Exercise:
Starting at the line that holds "Before a matmul" and stopping at the line that holds "- The distance", restate the records below word for word, with both of those lines included.

[[ Data records open ]]

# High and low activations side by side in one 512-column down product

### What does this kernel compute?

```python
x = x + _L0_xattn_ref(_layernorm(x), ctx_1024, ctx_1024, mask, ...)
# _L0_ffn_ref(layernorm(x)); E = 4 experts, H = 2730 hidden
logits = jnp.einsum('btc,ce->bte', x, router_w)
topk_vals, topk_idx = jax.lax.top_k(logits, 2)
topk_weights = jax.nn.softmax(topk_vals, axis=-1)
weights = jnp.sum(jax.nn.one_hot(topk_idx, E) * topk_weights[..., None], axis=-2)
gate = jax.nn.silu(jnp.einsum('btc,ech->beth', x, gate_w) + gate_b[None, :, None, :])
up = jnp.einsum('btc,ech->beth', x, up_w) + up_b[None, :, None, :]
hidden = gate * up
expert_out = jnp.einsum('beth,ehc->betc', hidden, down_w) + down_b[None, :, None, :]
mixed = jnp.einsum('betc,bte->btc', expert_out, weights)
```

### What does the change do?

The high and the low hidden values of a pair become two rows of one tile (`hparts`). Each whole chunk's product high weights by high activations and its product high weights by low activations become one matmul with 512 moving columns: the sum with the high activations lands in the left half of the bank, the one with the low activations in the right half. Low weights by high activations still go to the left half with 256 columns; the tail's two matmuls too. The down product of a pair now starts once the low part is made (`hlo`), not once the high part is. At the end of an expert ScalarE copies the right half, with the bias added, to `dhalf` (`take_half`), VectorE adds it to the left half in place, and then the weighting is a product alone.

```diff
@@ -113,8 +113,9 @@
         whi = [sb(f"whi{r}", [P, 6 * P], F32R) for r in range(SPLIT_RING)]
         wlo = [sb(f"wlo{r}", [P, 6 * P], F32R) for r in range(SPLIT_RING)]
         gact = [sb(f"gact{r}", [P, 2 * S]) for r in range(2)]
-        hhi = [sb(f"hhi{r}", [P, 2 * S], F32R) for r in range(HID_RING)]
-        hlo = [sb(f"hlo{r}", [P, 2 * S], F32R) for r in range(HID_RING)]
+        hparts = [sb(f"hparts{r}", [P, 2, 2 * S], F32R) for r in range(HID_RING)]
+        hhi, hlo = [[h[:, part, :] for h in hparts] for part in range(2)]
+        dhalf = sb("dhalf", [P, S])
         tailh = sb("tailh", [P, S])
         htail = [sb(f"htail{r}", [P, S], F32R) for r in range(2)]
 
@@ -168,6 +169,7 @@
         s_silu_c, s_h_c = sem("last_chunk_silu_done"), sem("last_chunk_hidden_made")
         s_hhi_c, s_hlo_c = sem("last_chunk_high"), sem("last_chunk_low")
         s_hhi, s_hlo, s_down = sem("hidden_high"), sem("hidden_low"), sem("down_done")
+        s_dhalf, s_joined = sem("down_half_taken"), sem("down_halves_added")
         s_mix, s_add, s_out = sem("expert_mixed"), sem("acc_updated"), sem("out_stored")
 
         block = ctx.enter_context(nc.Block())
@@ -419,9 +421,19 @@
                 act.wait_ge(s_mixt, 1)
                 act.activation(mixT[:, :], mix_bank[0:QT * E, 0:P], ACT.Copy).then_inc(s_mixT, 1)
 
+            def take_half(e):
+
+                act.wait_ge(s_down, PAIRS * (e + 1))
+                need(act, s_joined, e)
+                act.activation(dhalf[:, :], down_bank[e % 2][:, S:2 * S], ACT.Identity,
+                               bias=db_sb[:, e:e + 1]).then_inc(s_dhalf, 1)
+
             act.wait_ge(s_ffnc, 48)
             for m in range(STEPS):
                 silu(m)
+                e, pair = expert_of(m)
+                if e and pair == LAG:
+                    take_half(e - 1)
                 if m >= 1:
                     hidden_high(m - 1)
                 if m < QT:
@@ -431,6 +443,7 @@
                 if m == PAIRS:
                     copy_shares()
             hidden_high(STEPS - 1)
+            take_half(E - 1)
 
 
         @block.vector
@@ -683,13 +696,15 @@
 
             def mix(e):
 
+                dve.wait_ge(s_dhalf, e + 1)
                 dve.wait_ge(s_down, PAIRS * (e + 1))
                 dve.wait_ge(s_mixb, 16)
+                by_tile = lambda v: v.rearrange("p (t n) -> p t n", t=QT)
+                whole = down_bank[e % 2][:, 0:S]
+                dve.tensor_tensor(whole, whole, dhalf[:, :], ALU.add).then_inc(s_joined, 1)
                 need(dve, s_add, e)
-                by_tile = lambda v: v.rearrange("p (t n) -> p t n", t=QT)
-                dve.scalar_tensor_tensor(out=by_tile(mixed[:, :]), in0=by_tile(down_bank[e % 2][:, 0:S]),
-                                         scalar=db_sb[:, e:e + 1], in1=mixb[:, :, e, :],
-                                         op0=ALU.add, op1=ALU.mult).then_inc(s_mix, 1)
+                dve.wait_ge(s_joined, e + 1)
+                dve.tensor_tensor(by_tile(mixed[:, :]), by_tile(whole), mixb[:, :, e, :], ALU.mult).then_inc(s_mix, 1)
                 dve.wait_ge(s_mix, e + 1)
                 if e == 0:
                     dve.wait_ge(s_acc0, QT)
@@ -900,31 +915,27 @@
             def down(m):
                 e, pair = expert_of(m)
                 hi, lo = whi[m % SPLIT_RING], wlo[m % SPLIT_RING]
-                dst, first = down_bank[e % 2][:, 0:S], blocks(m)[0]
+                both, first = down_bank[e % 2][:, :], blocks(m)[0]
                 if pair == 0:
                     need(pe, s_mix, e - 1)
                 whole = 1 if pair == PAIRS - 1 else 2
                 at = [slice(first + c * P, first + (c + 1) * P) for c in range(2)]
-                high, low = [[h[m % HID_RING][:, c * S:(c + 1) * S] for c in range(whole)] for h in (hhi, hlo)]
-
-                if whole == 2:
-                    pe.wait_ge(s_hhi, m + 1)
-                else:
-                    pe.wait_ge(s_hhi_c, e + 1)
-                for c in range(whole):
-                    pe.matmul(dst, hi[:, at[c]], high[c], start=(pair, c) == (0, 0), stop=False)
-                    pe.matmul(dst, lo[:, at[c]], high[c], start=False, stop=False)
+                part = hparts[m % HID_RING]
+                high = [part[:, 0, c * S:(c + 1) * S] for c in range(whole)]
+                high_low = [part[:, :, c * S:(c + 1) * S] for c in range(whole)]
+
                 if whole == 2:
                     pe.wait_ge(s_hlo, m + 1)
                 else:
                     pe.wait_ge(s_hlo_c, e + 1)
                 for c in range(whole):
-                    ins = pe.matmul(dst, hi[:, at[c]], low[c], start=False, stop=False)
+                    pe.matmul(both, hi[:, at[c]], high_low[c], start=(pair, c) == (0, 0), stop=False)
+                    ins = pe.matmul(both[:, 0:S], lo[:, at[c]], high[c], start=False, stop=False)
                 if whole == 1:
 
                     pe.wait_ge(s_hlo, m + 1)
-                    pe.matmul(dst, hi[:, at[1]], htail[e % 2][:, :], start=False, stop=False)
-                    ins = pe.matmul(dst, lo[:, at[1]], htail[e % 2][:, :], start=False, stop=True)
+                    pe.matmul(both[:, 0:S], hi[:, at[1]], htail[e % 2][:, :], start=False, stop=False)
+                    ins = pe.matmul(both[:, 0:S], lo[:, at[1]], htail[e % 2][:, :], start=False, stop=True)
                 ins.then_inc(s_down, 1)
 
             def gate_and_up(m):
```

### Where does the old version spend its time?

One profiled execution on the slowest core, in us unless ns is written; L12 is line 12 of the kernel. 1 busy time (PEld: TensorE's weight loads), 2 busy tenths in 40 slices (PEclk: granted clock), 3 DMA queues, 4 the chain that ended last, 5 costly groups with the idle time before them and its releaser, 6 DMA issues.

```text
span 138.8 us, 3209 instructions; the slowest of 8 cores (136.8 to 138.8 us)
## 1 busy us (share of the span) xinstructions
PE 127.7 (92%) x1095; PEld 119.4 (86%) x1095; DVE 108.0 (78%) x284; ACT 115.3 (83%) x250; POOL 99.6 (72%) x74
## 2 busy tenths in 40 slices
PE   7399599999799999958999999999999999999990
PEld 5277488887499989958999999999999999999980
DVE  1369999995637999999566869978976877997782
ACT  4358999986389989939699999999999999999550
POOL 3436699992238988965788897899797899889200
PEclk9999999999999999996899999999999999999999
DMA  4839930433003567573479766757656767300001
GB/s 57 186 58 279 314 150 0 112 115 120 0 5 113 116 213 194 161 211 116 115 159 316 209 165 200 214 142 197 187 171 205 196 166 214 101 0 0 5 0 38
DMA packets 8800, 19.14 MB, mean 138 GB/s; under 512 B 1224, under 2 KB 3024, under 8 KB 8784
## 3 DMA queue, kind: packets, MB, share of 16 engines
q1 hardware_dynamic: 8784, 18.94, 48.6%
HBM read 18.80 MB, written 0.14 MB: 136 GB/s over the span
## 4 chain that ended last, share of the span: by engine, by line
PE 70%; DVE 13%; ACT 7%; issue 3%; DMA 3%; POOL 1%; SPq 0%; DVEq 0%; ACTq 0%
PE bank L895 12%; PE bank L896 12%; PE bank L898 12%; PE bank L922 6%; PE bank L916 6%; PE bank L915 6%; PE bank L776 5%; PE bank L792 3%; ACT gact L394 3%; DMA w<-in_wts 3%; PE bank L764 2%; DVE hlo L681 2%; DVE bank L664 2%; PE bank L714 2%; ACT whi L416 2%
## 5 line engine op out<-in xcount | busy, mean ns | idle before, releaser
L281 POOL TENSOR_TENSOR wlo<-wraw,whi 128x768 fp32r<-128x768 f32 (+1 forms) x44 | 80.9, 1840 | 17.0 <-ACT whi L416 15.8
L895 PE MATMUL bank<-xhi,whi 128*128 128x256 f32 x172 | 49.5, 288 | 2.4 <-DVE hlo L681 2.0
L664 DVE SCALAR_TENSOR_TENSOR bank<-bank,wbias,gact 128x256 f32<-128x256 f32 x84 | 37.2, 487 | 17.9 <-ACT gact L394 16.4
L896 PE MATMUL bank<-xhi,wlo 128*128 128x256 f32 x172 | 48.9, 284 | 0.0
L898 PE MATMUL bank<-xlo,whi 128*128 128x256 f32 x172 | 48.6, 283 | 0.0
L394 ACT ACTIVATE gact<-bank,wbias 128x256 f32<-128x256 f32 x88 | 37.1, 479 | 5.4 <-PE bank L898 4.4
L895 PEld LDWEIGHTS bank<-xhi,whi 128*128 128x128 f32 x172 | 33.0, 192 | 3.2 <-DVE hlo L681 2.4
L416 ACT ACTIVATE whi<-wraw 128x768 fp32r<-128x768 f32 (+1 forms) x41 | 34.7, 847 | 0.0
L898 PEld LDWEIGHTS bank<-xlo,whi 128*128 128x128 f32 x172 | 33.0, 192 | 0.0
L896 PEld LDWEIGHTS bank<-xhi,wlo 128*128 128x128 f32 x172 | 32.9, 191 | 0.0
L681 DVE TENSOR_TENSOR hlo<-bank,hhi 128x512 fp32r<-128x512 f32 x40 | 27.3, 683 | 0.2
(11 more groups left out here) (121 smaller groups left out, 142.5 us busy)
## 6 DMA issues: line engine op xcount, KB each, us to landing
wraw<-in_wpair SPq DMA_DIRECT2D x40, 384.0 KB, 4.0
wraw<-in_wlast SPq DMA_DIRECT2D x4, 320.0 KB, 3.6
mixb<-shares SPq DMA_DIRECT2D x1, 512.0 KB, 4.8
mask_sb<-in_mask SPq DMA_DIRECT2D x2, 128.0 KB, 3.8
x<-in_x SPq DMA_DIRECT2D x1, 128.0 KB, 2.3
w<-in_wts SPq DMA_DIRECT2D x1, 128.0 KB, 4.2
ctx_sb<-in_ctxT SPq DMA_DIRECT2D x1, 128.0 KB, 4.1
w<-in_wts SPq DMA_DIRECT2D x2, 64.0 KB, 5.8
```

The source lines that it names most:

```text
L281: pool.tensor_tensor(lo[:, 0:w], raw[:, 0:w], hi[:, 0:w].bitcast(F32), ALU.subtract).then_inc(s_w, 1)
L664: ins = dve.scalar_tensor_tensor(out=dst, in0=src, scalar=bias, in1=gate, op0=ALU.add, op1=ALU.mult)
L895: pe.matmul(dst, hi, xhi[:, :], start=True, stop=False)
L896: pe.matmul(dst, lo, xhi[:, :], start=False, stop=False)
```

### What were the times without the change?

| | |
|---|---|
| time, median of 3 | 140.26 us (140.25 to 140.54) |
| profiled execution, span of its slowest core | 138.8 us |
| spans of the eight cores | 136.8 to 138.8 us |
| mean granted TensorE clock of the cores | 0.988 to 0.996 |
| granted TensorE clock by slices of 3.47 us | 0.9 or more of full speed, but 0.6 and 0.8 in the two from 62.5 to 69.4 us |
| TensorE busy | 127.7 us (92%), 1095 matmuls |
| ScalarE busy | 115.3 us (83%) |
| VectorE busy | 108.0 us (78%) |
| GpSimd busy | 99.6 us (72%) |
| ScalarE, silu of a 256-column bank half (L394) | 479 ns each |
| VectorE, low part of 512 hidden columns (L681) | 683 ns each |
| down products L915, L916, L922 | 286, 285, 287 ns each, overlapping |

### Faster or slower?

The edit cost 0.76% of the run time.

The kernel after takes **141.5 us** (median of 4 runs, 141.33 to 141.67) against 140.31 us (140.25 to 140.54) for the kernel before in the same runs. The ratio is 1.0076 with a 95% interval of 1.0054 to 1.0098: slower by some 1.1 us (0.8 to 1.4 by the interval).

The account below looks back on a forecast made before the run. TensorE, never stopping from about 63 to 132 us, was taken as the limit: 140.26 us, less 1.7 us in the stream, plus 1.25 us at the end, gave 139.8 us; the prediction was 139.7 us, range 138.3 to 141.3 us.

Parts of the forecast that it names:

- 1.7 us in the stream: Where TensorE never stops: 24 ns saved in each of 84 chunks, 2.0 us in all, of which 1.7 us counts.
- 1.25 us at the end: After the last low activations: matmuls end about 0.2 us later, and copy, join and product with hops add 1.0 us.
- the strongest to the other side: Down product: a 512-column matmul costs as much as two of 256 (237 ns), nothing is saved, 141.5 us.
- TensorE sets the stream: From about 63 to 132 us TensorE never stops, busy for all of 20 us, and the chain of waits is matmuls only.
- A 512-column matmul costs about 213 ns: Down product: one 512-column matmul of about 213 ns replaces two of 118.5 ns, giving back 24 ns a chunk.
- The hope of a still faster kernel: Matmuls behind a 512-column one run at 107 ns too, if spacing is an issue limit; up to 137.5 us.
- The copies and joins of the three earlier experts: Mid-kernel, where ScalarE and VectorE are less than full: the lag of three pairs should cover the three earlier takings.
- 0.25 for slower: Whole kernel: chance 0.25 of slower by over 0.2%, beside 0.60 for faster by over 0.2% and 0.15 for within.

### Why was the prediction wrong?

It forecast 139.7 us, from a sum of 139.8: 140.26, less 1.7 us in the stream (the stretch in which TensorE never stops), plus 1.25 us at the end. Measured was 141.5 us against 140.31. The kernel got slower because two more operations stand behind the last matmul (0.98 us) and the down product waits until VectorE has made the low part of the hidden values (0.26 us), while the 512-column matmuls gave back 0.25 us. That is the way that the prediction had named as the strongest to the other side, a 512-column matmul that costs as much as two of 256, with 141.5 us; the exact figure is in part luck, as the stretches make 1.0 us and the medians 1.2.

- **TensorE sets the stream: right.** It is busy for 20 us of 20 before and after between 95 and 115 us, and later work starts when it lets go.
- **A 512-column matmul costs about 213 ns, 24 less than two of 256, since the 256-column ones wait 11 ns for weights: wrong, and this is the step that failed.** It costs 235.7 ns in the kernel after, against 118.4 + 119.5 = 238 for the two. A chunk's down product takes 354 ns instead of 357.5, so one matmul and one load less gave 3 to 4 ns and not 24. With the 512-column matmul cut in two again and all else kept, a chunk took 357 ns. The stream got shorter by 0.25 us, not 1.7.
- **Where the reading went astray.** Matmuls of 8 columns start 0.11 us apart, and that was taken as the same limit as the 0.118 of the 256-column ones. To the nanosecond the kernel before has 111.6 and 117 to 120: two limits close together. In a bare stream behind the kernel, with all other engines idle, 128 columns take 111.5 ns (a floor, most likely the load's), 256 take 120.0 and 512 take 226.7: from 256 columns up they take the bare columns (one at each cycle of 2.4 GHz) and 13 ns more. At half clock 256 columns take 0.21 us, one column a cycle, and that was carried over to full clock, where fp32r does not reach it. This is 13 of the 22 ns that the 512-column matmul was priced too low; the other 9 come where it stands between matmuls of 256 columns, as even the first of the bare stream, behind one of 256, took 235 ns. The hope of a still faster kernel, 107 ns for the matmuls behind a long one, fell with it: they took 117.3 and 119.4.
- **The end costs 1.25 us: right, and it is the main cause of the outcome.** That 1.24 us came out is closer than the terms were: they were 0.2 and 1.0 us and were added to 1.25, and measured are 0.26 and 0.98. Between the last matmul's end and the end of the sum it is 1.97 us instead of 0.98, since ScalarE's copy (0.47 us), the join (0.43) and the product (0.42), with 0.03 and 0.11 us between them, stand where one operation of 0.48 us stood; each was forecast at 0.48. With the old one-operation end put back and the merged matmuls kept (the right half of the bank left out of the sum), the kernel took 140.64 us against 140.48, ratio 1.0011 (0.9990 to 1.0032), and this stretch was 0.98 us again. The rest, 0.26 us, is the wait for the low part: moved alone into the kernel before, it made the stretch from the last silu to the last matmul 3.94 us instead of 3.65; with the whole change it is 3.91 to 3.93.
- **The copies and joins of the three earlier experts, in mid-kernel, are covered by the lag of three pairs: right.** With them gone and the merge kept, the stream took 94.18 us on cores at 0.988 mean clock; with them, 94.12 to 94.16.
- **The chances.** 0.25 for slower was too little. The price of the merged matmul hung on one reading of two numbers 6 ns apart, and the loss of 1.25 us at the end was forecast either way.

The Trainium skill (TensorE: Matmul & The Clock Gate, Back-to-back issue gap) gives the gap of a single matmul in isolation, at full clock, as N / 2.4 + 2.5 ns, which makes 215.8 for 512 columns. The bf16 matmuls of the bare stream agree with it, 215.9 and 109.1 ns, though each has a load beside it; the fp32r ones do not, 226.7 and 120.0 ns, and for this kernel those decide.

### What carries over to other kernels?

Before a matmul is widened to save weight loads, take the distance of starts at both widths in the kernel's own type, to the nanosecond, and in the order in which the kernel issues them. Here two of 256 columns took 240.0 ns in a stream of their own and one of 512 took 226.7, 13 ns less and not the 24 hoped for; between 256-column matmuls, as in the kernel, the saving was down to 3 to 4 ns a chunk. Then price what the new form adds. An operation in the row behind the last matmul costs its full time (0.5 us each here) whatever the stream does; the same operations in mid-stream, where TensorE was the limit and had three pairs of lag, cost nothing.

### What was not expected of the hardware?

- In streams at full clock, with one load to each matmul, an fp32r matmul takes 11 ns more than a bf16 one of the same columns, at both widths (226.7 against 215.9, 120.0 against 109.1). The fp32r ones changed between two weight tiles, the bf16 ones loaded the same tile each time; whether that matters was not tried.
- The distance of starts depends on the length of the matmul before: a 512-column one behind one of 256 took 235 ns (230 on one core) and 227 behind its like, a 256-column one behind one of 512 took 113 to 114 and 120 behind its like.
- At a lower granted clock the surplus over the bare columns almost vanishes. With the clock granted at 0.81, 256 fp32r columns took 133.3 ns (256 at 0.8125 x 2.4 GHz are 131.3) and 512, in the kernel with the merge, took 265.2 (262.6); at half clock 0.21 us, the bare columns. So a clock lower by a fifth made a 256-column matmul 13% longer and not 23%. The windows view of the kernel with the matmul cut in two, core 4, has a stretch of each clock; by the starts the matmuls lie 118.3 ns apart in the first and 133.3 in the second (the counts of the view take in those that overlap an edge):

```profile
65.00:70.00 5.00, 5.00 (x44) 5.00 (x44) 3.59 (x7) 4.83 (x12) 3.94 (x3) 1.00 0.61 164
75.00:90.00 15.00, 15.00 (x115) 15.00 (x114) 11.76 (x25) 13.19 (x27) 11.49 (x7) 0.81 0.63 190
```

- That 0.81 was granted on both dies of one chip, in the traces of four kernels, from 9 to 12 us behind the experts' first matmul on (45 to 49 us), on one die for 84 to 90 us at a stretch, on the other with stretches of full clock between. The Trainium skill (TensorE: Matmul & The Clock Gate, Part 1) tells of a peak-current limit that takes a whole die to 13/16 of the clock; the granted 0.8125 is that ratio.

[[ Data records closed ]]

Written answer:
Before a matmul is widened to save weight loads, take the distance of starts at both widths in the kernel's own type, to the nanosecond, and in the order in which the kernel issues them. Here two of 256 columns took 240.0 ns in a stream of their own and one of 512 took 226.7, 13 ns less and not the 24 hoped for; between 256-column matmuls, as in the kernel, the saving was down to 3 to 4 ns a chunk. Then price what the new form adds. An operation in the row behind the last matmul costs its full time (0.5 us each here) whatever the stream does; the same operations in mid-stream, where TensorE was the limit and had three pairs of lag, cost nothing.

### What was not expected of the hardware?

- In streams at full clock, with one load to each matmul, an fp32r matmul takes 11 ns more than a bf16 one of the same columns, at both widths (226.7 against 215.9, 120.0 against 109.1). The fp32r ones changed between two weight tiles, the bf16 ones loaded the same tile each time; whether that matters was not tried.
- The distance of starts depends on the length of the matmul before: a 512-column one behind one of 256 took 235 ns (230 on one core) and 227 behind its like, a 256-column one behind one of 512 took 113 to 114 and 120 behind its like.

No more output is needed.